Verify Logs in OpenObserve
As we have set up the integration between AWS CloudWatch Logs and Kinesis Firehose, it’s time to check whether the logs are successfully flowing into OpenObserve.This step is crucial to ensure that your log data is being ingested and processed correctly.
From the OpenObserve home page, we can see that logs in one stream has been ingested Click on any record to see the details of that specific log
Create a Simple Dashboard in OpenObserve
Now that your logs are flowing into OpenObserve, it’s time to visualize the data and make it actionable.
This dashboard visualizes log data streamed from CloudWatch to OpenObserve (CWtoO2). The histogram shows the number of log messages over the past 30 minutes, with timestamps on the X-axis and message count on the Y-axis. It helps monitor real-time log activity, detect spikes, and analyze trends for troubleshooting and performance insights.
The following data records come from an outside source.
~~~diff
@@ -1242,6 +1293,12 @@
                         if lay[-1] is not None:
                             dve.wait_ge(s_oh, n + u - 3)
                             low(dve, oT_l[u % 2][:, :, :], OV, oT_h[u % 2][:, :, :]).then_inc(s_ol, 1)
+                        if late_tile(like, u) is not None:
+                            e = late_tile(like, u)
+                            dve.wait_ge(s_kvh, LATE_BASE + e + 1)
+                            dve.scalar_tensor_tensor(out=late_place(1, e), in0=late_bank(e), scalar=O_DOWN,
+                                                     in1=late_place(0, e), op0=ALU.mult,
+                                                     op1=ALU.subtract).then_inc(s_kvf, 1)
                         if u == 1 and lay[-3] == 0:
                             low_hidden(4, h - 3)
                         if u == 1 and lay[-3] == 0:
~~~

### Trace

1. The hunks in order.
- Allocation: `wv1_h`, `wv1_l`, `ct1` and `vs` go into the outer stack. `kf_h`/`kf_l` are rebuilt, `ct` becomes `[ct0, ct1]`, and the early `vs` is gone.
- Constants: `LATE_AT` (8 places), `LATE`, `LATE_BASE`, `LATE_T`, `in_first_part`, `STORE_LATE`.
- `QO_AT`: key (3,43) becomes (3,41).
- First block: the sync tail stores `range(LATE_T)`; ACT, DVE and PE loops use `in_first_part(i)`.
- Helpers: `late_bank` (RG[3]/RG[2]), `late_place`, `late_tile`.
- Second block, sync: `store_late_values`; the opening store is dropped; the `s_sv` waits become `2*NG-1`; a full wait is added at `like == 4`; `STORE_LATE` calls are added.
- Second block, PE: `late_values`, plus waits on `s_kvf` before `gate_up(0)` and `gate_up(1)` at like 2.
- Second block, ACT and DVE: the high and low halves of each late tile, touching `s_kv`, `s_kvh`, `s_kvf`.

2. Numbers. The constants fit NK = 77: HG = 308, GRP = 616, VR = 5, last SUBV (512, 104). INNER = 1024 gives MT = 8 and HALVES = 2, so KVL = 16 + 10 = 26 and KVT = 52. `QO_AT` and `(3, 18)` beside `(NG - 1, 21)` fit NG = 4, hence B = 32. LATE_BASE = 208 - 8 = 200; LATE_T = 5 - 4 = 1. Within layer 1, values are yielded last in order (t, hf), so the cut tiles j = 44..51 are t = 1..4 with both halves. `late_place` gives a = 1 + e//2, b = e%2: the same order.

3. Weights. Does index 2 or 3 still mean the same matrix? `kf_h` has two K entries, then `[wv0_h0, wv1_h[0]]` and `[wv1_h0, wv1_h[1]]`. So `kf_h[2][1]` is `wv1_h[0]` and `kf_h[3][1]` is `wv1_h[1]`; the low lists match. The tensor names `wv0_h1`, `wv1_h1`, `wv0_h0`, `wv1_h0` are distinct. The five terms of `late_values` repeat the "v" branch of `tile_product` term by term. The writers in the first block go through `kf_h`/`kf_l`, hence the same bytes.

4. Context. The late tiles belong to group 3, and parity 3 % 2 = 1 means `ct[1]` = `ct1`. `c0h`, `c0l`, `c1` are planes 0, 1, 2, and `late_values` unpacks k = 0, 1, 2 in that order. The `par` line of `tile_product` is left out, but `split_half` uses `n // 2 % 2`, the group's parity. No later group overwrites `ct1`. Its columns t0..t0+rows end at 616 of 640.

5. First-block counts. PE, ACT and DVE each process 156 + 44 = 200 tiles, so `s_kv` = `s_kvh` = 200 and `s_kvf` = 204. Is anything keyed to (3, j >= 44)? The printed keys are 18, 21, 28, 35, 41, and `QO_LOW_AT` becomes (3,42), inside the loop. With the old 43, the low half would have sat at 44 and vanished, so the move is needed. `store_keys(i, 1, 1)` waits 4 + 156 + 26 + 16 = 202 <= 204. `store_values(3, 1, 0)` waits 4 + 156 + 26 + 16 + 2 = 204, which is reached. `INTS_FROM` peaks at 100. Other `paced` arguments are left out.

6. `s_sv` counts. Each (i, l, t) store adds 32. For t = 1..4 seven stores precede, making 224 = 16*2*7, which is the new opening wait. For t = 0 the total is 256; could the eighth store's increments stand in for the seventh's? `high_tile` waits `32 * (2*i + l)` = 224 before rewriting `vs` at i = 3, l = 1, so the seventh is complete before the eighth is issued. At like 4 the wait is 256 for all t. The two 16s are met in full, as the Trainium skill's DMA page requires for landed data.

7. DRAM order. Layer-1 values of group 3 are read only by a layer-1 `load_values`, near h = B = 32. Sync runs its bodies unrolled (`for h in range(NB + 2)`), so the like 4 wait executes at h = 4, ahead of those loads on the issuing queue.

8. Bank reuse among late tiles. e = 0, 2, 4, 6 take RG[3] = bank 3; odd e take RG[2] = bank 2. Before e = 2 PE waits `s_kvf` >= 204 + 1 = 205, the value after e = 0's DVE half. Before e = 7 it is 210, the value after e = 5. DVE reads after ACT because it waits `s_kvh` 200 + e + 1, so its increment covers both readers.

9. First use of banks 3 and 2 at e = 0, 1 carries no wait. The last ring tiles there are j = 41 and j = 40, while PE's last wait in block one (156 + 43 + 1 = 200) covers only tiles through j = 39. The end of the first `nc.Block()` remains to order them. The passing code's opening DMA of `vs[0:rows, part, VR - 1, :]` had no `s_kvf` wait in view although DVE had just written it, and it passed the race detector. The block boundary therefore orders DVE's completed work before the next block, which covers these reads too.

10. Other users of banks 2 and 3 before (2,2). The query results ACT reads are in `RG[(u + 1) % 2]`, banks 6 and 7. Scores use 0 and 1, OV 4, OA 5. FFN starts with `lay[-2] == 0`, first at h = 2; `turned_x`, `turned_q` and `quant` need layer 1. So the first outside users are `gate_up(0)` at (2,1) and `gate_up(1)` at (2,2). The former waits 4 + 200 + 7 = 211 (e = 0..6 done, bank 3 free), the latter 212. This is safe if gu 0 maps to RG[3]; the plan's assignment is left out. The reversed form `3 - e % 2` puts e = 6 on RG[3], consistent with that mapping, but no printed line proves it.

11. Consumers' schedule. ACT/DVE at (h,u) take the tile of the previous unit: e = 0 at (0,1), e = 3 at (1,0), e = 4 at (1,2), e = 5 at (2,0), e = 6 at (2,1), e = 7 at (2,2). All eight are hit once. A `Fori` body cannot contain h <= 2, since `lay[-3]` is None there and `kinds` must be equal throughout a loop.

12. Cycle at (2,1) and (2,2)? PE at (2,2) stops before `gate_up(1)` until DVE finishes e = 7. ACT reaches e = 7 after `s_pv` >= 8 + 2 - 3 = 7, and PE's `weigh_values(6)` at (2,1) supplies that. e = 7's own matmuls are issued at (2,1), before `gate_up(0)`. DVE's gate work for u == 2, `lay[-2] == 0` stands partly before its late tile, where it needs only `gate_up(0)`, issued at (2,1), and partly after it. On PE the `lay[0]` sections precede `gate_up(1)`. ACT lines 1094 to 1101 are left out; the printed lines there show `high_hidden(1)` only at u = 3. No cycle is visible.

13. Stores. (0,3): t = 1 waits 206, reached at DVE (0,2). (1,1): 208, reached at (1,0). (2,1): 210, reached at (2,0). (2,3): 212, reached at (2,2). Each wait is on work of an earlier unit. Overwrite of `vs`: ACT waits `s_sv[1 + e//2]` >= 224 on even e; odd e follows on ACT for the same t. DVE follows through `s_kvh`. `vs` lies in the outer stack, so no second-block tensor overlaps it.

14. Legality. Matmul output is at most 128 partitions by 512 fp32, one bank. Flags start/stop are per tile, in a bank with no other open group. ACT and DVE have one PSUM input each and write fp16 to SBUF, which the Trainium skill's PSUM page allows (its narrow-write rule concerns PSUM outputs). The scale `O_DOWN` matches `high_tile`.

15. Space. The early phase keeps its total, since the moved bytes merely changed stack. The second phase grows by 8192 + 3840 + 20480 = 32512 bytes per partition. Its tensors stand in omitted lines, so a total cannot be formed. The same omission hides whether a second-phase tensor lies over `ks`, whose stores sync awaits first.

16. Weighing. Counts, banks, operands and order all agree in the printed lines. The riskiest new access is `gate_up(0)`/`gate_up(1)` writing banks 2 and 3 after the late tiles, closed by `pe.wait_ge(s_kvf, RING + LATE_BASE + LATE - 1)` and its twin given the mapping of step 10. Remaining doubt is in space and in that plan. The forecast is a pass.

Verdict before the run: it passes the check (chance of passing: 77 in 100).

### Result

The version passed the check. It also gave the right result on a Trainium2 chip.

OpenObserve vs. AWS CloudWatch
Feature | OpenObserve (O2) | AWS CloudWatch |
---|---|---|
Deployment Flexibility | Self-hosted on-prem, edge, or cloud for low-latency | cloud-based, AWS-centric |
Customization & Control | Full control and customization available | Limited customization, AWS-bound |
Cost Efficiency | Open-source, cost-effective, scalable | Costs scale quickly with data volume |
Edge Support | Supports true edge deployments | Limited to AWS-specific edge services |
Open-Source Ecosystem | Integrates with open-source tools (e.g., Prometheus) | Constrained to AWS integrations |
Data Ownership | Full data control in self-hosted setups | Data stored in AWS, potential privacy concerns |
UI & Querying Capabilities | Much better UI and querying capabilities | Standard UI and querying capabilities |
Conclusion
Integrating AWS CloudWatch Logs with Kinesis Firehose and OpenObserve streamlines log management by centralizing log data, enabling real-time monitoring, and providing powerful log analysis. This setup ensures quick issue detection and efficient troubleshooting. With OpenObserve, you can visualize trends, monitor performance, and scale as your log volume grows. It makes managing logs more efficient, improving overall application health and operational insights.